Le sourire de son visage a disparu à la fin de sa vie à cause de la maladie de Parkinson et il s’appuyait sur une canne. Mais il ne perdait pas pour autant son humour. Un personnage est reçu dans sa bibliothèque et se croit obligé de dire : « Vous avez l’air bien ! » « Le pape, avec beaucoup d’humour, réplique : vous croyez que je ne me vois à la télévision et à quoi je suis réduit ! » à quoi je suis réduit…

Prière, travail, joie : autant d’expressions de la sainteté, selon Joaquin Navarro-Vals, témoin privilégié, au quotidien.  Il conclut : « Il ne peut pas y avoir de saint triste : si on parle d’un saint de mauvaise humeur, c’est qu’il n’était pas saint ! Je n’en ai pas discuté avec le cardinal Amato (préfet de la Congrégation pour les causes des saints, ndlr). Mais il ne s’agissait pas chez Jean-Paul II d’un état d’âme, ce n’était pas une allégresse physiologique, mais une décision convaincue et raisonnée d’une personne qui croit. »

Ce qu’il savait des cas de pédophilie

Il y a eu, se souvient-il, « des cas isolés, remontant à 20 ou 30 ans auparavant, mais non pas moins grave pour autant, puis le nombre grandit et le pape a été très préoccupé ».

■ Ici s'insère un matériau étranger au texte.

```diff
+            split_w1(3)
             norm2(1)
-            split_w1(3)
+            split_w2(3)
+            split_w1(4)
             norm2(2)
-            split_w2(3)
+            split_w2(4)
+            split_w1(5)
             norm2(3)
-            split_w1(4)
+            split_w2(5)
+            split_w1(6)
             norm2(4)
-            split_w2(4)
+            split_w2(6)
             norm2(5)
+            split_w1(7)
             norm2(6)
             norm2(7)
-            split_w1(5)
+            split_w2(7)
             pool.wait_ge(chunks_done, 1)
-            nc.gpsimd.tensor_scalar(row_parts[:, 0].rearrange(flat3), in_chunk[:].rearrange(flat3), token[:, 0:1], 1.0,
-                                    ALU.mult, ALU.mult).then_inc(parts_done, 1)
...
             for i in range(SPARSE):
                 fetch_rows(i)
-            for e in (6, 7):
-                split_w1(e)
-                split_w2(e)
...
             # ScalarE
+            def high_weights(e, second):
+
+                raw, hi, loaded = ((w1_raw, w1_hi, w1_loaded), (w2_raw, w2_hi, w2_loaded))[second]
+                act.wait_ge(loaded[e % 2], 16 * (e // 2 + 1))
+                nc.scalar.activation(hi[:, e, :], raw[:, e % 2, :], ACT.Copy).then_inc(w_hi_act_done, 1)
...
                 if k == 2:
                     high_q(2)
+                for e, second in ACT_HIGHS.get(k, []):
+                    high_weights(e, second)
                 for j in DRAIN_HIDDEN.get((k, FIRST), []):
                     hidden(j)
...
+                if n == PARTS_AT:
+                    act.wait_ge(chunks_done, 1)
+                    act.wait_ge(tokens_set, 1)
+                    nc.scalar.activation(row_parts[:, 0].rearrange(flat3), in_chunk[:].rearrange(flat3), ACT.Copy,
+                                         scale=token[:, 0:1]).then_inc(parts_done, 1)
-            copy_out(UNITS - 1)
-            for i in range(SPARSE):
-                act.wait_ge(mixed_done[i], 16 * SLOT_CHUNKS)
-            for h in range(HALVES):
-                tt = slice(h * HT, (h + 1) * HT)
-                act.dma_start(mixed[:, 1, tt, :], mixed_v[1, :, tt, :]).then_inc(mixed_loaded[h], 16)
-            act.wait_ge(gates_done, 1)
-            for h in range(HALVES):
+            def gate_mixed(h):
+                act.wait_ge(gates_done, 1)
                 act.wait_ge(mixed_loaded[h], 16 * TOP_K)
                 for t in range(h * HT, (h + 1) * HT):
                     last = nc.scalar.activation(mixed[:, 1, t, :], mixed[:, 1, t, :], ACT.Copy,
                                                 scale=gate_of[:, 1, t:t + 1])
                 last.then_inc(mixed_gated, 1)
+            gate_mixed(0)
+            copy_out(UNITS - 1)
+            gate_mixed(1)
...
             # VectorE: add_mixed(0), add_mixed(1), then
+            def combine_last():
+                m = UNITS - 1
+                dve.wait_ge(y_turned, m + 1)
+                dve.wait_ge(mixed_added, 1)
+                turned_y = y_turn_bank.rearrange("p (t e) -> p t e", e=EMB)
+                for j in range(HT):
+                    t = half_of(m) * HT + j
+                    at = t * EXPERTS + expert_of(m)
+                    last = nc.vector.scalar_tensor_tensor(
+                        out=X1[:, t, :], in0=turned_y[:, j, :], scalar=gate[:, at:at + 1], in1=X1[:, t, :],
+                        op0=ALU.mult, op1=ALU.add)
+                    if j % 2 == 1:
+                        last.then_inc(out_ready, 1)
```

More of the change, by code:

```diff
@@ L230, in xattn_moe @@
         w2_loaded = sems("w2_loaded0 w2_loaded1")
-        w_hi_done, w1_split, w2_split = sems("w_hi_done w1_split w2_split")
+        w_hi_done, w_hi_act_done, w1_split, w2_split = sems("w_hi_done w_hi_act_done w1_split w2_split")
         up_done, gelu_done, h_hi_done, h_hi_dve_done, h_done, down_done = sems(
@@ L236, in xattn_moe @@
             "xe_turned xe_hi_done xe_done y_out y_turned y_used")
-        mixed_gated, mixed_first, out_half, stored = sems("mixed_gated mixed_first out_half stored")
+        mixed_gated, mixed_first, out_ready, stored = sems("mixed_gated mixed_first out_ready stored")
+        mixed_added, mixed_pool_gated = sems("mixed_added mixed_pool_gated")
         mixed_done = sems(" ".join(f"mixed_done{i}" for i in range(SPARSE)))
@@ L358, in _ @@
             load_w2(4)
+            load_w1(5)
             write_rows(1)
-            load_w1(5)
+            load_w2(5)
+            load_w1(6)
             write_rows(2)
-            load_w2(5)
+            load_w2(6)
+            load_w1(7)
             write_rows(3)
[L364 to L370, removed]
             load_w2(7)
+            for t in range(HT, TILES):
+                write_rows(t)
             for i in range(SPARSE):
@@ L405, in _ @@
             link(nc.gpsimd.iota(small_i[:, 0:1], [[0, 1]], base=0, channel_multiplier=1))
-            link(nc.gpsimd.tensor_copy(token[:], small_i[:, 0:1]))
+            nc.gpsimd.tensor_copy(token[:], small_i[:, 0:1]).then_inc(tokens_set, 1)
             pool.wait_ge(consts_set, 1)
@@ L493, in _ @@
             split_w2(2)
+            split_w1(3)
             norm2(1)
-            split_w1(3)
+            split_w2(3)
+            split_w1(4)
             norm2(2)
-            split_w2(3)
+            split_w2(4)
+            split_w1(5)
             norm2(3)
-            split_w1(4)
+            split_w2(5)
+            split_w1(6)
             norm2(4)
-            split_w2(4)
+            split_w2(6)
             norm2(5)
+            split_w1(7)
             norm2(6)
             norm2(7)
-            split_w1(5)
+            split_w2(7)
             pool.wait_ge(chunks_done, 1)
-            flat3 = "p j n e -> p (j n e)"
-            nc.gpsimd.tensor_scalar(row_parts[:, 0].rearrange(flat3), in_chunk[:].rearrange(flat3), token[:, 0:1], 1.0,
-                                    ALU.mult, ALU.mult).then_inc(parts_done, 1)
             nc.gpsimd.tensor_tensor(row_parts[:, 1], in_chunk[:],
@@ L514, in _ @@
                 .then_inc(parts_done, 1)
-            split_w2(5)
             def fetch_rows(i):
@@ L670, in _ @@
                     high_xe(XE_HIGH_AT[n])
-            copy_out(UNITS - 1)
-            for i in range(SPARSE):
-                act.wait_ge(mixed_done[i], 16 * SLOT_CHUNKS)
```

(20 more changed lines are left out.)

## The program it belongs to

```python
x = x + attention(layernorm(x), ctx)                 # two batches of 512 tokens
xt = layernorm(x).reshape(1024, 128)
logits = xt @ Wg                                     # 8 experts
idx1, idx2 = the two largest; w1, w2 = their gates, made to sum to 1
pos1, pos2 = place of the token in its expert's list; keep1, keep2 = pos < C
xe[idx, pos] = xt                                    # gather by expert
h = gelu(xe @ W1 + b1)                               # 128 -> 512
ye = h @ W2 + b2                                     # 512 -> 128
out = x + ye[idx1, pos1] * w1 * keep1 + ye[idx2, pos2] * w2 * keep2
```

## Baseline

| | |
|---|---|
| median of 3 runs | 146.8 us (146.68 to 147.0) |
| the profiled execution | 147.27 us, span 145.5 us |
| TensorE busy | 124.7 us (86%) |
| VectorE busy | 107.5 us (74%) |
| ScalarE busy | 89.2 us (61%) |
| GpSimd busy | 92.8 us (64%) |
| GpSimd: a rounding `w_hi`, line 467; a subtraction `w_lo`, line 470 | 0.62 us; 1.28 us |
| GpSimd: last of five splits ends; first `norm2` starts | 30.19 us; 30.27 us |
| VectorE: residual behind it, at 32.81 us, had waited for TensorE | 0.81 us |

« La pureté de cette pensée ne pouvait pas accepter cette réalité : c’était pour lui « incroyable ». Il a alors pris des décisions, a appelé à Rome tous les cardinaux américains.  Au cours de cette réunion, on a parlé des cas qui sortaient. Il a pris des décisions de nature juridique. L’une, importante, a été de donner les pleins pouvoirs, en accord avec la loi ecclésiastique, à la Congrégation pour la doctrine de la foi, dont le préfet était le cardinal Ratzinger, pour lancer le processus de vérification des plaintes ».

Il cite le cas du Père Martial Maciel : « Une procédure canonique a été lancée durant le pontificat de Jean-Paul II, mais elle ne s’est achevée que la première année du pontificat de Benoît XVI : moi, dans cette salle, j’ai donné annonce du résultat de cette enquête. Lui n’a pas été informé parce que la procédure n’était pas finie quand il est mort. Le premier pas avait été d’envoyer Mgr Scicluna parler avec toutes les personnes qui se plaignaient, à Barcelone, à Mexico… Quand le matériel a été rapporté par Scicluna, Jean-Paul II était mort ».

Lors des premiers jours de l’élection de Benoît XVI, Joquin Navarro-Valls demande quand il doit le dire à l’opinion publique : comment et quand informer ? « Le pape n’a pas réfléchi longtemps, et il a répondu : Faites-le demain ! », confie l’ancien porte-parole de deux papes.